Additional municipal commissioner Ashwini Bhide calls for converting land-based policy to need-based
Geetanjali Minhas | February 3, 2021 | Mumbai
Mumbai needs to convert its need-based policy to land-based policy and plan properly to handle crisis situations in future, believes Ashwini Bhide, additional municipal commissioner, Municipal Corporation of Greater Mumbai (MCGM), who was part of Maharashtra chief minister Uddhav Thackeray’s task-force on Covid-19 response.
“Mumbai needs to address basic issues of sanitation, access, and proper planning within these settlements and ensure that its transportation systems work efficiently,” she said.
Bhide was speaking at a panel discussion, ‘Towards Resilient Cities: Lessons from the Pandemic, as part of Colaba Conversation 2021’, held by Observer Research Foundation in partnership with the Government of Maharashtra on February 2-3.
She said that with Mumbai’s 60%-65% population living in slums, due to population density and exposure level of the virus there was natural containment of virus spread in these areas. “This may not be the case in future and basic issues of sanitation, access, and proper planning within these settlements will have to be dealt with for future emergencies.”
The bureaucrat tasked with the responsibility of managing transport and traffic arrangements in Mumbai metropolitan region (MMR) and coordinating with agencies said that with the suburban railway system still not running to its full capacity the situation has shown that it important for the city to have protocols for an efficiently working transport system even during crisis situations in the future. She said accessibility of several other ancillary amenities during such crisis situations which are even otherwise stressed and their equitable distributions with proper protocols, risk assessment, management, and standardization will have to be done properly.

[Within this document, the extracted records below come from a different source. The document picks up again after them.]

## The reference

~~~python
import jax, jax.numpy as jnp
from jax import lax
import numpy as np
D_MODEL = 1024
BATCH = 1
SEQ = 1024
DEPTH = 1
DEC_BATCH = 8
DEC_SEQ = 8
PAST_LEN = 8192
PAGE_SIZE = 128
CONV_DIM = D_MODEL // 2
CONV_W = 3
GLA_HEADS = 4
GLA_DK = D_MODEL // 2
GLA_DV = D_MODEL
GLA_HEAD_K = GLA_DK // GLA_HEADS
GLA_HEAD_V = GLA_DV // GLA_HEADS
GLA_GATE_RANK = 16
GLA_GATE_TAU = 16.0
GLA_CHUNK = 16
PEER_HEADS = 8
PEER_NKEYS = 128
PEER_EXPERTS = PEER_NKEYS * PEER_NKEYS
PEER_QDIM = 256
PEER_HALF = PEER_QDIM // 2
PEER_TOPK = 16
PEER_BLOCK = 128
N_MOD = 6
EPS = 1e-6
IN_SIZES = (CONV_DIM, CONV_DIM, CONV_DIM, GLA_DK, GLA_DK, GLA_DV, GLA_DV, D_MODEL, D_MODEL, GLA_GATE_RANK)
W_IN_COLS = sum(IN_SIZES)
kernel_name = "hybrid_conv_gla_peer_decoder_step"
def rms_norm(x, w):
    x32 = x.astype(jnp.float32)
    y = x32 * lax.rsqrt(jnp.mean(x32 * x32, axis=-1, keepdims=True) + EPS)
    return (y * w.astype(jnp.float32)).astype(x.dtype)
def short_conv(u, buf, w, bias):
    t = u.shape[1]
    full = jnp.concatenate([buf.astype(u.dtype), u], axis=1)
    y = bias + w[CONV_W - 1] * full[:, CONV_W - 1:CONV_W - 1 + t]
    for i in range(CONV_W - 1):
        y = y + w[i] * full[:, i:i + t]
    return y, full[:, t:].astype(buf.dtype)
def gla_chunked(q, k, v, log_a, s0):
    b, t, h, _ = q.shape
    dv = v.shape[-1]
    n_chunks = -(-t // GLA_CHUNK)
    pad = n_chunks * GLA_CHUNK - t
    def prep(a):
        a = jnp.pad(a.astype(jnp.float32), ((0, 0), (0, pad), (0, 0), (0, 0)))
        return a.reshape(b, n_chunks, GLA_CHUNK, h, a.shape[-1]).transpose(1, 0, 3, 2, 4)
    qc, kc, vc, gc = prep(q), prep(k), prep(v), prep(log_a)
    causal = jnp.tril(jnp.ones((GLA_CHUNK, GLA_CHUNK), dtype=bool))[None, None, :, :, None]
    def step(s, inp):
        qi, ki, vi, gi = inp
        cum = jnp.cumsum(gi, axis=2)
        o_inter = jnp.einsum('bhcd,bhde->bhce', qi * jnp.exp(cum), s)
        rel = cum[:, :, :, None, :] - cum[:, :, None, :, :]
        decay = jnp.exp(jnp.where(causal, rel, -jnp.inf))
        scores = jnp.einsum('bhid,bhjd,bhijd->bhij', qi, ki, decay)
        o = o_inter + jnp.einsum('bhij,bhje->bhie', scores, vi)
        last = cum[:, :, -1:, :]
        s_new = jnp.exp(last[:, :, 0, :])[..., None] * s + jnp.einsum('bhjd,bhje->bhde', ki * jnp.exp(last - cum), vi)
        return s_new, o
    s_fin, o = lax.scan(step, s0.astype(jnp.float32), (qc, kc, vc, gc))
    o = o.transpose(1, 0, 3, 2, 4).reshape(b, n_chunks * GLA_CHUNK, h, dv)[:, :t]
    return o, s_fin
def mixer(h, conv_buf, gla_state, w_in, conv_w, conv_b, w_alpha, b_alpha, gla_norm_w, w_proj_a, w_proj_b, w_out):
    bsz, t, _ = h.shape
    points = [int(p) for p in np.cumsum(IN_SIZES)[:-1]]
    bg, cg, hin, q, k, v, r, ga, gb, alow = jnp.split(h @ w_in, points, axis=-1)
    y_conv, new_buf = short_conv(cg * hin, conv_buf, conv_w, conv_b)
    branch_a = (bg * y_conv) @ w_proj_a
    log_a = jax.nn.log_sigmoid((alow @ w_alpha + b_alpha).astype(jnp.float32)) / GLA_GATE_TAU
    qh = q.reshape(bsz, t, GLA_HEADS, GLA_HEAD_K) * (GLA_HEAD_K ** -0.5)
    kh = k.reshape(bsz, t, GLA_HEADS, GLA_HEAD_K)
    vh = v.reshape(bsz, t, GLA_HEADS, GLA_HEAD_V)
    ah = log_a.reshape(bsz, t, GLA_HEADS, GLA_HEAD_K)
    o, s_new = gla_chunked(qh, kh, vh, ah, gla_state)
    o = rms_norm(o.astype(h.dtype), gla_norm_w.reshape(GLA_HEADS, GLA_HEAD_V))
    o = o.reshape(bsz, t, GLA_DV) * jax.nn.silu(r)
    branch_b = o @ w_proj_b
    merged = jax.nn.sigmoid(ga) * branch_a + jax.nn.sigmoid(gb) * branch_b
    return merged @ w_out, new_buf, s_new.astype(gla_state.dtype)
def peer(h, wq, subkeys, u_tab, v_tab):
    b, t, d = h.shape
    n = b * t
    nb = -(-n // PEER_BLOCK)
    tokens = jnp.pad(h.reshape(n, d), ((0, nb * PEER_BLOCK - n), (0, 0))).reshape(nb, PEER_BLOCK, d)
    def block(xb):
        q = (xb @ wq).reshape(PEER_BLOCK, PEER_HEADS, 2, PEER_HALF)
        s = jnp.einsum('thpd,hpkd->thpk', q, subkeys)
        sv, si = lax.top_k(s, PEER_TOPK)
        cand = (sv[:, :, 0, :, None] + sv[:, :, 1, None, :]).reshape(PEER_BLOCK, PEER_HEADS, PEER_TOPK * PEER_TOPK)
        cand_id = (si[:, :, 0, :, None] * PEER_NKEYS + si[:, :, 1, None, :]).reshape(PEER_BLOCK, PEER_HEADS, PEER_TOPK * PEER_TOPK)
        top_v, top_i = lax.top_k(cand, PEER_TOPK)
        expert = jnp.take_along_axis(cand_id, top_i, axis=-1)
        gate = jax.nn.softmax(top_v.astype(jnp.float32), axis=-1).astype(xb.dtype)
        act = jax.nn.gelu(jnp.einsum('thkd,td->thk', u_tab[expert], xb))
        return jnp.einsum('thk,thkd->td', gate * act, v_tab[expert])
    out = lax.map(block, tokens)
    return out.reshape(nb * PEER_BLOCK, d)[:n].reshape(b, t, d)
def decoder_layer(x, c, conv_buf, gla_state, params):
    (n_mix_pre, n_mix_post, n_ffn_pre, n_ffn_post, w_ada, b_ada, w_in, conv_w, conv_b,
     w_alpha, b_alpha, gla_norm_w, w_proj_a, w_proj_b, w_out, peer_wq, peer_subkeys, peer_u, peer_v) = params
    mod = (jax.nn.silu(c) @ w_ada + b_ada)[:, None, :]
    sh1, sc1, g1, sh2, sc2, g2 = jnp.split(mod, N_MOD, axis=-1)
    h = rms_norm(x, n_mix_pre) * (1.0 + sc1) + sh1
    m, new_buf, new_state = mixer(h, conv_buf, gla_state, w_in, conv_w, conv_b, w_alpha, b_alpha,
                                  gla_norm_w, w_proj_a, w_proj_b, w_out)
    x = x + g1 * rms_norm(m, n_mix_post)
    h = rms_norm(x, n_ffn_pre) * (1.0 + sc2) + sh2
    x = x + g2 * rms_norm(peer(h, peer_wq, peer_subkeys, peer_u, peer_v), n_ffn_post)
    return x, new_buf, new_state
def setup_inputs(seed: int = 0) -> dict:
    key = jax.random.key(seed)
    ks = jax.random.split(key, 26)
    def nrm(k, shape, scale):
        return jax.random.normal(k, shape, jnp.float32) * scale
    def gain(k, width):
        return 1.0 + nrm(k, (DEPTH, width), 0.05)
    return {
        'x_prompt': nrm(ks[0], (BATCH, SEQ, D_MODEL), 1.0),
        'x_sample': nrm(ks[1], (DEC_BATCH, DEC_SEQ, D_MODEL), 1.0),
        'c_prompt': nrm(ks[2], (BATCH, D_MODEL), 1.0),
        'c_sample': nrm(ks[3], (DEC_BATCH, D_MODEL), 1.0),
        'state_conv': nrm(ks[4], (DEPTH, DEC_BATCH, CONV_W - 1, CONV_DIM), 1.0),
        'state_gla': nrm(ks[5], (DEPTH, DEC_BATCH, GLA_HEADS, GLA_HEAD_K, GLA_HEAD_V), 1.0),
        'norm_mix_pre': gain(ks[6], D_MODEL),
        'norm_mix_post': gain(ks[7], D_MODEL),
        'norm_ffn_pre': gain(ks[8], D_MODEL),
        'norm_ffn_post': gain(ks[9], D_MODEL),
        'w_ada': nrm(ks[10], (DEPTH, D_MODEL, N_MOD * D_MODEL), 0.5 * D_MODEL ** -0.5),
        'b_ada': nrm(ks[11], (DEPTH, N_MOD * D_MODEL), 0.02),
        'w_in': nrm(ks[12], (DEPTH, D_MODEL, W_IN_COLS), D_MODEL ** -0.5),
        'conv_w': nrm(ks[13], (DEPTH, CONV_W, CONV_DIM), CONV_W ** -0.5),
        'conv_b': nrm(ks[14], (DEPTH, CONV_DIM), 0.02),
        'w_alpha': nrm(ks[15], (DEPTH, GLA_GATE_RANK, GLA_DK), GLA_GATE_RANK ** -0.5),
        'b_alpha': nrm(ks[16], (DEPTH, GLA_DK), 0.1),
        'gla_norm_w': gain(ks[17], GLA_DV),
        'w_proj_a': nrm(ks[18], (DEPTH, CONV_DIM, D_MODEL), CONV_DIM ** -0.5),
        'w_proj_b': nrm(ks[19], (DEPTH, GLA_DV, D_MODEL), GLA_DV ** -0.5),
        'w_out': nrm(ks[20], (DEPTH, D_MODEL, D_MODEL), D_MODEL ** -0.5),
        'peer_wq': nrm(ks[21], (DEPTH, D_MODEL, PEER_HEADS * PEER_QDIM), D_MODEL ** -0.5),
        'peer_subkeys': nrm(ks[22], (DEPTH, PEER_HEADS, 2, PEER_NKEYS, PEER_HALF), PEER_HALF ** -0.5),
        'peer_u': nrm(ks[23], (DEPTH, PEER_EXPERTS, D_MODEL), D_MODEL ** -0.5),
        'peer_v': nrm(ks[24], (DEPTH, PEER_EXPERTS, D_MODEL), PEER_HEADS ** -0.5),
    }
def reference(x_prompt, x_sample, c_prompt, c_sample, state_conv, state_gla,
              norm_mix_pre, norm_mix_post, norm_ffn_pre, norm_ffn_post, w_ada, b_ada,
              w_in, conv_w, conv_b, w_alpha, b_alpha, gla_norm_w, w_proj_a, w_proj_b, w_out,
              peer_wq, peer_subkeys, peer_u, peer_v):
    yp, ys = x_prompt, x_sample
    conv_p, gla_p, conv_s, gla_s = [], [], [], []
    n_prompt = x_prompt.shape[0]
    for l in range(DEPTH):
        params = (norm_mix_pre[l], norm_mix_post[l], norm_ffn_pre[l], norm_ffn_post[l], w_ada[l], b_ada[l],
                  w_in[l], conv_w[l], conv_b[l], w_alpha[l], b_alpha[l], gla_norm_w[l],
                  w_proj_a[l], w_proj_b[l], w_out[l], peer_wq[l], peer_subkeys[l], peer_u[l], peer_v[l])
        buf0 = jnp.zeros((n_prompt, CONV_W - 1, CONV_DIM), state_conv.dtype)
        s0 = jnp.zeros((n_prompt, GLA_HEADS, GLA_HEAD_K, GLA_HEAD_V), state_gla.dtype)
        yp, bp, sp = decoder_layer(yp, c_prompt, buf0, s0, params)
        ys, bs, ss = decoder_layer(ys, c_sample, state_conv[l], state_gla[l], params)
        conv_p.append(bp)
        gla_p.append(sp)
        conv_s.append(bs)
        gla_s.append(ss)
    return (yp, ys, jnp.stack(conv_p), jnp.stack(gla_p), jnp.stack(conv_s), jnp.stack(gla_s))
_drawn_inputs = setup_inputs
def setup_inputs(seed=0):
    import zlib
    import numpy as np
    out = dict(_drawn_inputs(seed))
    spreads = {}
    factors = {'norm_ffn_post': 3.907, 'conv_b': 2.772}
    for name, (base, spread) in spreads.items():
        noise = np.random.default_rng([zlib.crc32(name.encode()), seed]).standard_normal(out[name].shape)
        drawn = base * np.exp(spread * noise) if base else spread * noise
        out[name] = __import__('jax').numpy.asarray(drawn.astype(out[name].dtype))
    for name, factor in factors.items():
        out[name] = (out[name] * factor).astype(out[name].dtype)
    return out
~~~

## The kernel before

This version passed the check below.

“Mumbai will have to reinvent and re-assist itself against those pyramids,” Bhide said.
Speaking on how Mumbai handled the pandemic, she said due to its geography the city is used to dealing with crisis situations. Being the business centre it is financially autonomous in a certain way and does not depend on state or central government for its finances. It leveraged its own resources. With business tycoons, tech companies, voluntary organisations and enthusiastic citizen groups its entire community got involved in pandemic management and gathered huge resources especially in the beginning of lockdown when the situation was very constrained.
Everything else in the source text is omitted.